HABD: a houma alliance book ancient handwritten character recognition database
Xiaoyu Yuan, Xiaohua Huang, Zibo Zhang, Yabo Sun
TL;DR
The paper tackles recognizing ancient Houma Alliance Book characters under data scarcity and long-tail distribution by constructing the HABD dataset with 26,732 samples across 327 classes via iterative annotation. It benchmarks deep learning methods using four architectures (AlexNet, ResNet, ViT, CrossViT) and introduces Mixup-based long-tail augmentation plus decision-level classifier fusion, achieving a best fusion accuracy of 95.21% (DLF-RVC).

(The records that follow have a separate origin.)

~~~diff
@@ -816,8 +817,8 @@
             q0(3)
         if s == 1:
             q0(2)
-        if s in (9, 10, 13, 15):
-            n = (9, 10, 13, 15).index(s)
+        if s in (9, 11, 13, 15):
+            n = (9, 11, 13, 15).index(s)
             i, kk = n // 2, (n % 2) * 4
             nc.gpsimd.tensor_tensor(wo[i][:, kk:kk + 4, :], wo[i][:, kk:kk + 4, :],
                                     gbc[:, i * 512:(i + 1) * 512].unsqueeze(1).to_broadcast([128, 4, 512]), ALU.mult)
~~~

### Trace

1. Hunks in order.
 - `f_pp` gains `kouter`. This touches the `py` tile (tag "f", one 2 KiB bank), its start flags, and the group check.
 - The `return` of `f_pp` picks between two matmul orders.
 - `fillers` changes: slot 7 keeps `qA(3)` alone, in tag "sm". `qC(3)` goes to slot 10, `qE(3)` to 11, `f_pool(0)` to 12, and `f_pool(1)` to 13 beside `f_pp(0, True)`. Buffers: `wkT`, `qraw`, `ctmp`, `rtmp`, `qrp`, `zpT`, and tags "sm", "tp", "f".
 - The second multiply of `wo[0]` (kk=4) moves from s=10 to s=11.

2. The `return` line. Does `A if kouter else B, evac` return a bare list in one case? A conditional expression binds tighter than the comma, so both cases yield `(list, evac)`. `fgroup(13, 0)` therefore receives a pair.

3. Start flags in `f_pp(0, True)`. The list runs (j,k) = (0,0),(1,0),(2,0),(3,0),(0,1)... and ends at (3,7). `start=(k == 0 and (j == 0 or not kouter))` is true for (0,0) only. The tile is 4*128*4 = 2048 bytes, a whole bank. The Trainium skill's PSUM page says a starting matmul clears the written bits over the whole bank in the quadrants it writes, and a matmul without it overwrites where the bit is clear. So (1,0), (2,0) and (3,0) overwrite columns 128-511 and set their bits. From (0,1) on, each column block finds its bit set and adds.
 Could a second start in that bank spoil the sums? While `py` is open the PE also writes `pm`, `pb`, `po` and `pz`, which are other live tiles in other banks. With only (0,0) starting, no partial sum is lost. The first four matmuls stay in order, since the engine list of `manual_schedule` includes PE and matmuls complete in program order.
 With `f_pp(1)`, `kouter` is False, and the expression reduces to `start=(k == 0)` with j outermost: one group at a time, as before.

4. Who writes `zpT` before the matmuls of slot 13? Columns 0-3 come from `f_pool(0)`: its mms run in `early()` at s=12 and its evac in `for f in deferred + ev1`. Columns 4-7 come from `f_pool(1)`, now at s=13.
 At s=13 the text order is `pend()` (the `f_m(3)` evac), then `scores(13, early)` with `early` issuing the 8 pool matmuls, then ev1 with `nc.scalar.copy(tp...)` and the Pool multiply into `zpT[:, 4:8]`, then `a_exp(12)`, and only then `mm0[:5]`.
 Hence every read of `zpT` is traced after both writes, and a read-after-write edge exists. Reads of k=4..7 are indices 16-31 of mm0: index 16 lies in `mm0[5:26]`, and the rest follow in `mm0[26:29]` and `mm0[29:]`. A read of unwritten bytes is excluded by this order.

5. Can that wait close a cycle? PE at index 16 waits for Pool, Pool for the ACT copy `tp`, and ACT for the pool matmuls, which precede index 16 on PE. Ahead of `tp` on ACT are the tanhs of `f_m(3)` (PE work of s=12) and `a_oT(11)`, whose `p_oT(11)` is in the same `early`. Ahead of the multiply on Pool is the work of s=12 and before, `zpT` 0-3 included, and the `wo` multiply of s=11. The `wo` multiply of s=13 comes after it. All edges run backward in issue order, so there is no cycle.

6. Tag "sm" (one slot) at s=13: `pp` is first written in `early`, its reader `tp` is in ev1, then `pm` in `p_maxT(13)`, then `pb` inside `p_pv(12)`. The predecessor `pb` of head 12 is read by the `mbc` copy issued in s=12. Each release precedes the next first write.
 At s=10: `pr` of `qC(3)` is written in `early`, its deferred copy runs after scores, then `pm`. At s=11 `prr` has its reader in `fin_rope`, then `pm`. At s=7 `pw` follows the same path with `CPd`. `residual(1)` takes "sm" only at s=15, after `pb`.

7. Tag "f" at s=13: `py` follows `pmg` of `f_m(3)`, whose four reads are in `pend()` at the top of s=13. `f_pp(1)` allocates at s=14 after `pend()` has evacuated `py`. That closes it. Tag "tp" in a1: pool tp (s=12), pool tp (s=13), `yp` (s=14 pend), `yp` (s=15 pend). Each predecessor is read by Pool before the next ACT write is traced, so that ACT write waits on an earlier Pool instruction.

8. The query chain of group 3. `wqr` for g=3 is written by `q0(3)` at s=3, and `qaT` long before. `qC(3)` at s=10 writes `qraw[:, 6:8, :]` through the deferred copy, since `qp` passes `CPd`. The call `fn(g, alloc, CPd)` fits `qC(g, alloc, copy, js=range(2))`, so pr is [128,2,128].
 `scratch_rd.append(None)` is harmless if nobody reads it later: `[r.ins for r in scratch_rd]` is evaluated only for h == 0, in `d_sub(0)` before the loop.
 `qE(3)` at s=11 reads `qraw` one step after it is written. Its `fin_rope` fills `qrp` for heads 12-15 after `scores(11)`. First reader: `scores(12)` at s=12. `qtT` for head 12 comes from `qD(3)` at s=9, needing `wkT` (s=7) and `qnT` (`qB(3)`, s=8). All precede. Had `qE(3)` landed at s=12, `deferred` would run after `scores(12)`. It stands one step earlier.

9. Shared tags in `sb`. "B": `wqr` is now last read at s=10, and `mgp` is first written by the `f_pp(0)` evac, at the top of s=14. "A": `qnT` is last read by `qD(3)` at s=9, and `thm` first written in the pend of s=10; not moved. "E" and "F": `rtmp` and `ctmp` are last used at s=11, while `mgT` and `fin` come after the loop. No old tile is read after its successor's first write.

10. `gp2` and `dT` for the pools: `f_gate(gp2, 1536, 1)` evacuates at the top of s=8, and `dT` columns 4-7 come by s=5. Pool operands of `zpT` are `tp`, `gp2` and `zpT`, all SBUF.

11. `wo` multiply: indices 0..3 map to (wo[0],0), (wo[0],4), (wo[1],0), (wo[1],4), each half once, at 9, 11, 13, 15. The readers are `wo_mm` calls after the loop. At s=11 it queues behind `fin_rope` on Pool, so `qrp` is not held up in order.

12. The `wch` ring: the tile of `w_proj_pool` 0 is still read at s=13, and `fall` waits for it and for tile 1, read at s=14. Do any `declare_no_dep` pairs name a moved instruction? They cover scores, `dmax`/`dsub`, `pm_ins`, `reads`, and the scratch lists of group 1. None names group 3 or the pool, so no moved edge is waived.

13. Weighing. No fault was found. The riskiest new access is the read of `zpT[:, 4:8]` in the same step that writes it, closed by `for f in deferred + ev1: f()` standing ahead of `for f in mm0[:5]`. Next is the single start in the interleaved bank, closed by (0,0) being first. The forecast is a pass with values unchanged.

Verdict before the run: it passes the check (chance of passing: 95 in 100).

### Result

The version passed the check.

Baseline results show Transformers outperform CNNs, and Mixup improves generalization especially for tail classes, illustrating the value of long-tail strategies in historical-script recognition. The work provides a publicly useful resource for cultural heritage digitization and sets a foundation for broader application to ancient scripts and preservation of historical literature.
Abstract
The Houma Alliance Book, one of history's earliest calligraphic examples, was unearthed in the 1970s. These artifacts were meticulously organized, reproduced, and copied by the Shanxi Provincial Institute of Cultural Relics. However, because of their ancient origins and severe ink erosion, identifying characters in the Houma Alliance Book is challenging, necessitating the use of digital technology. In this paper, we propose a new ancient handwritten character recognition database for the Houma alliance book, along with a novel benchmark based on deep learning architectures. More specifically, a collection of 26,732 characters samples from the Houma Alliance Book were gathered, encompassing 327 different types of ancient characters through iterative annotation. Furthermore, benchmark algorithms were proposed by combining four deep neural network classifiers with two data augmentation methods. This research provides valuable resources and technical support for further studies on the Houma Alliance Book and other ancient characters. This contributes to our understanding of ancient culture and history, as well as the preservation and inheritance of humanity's cultural heritage.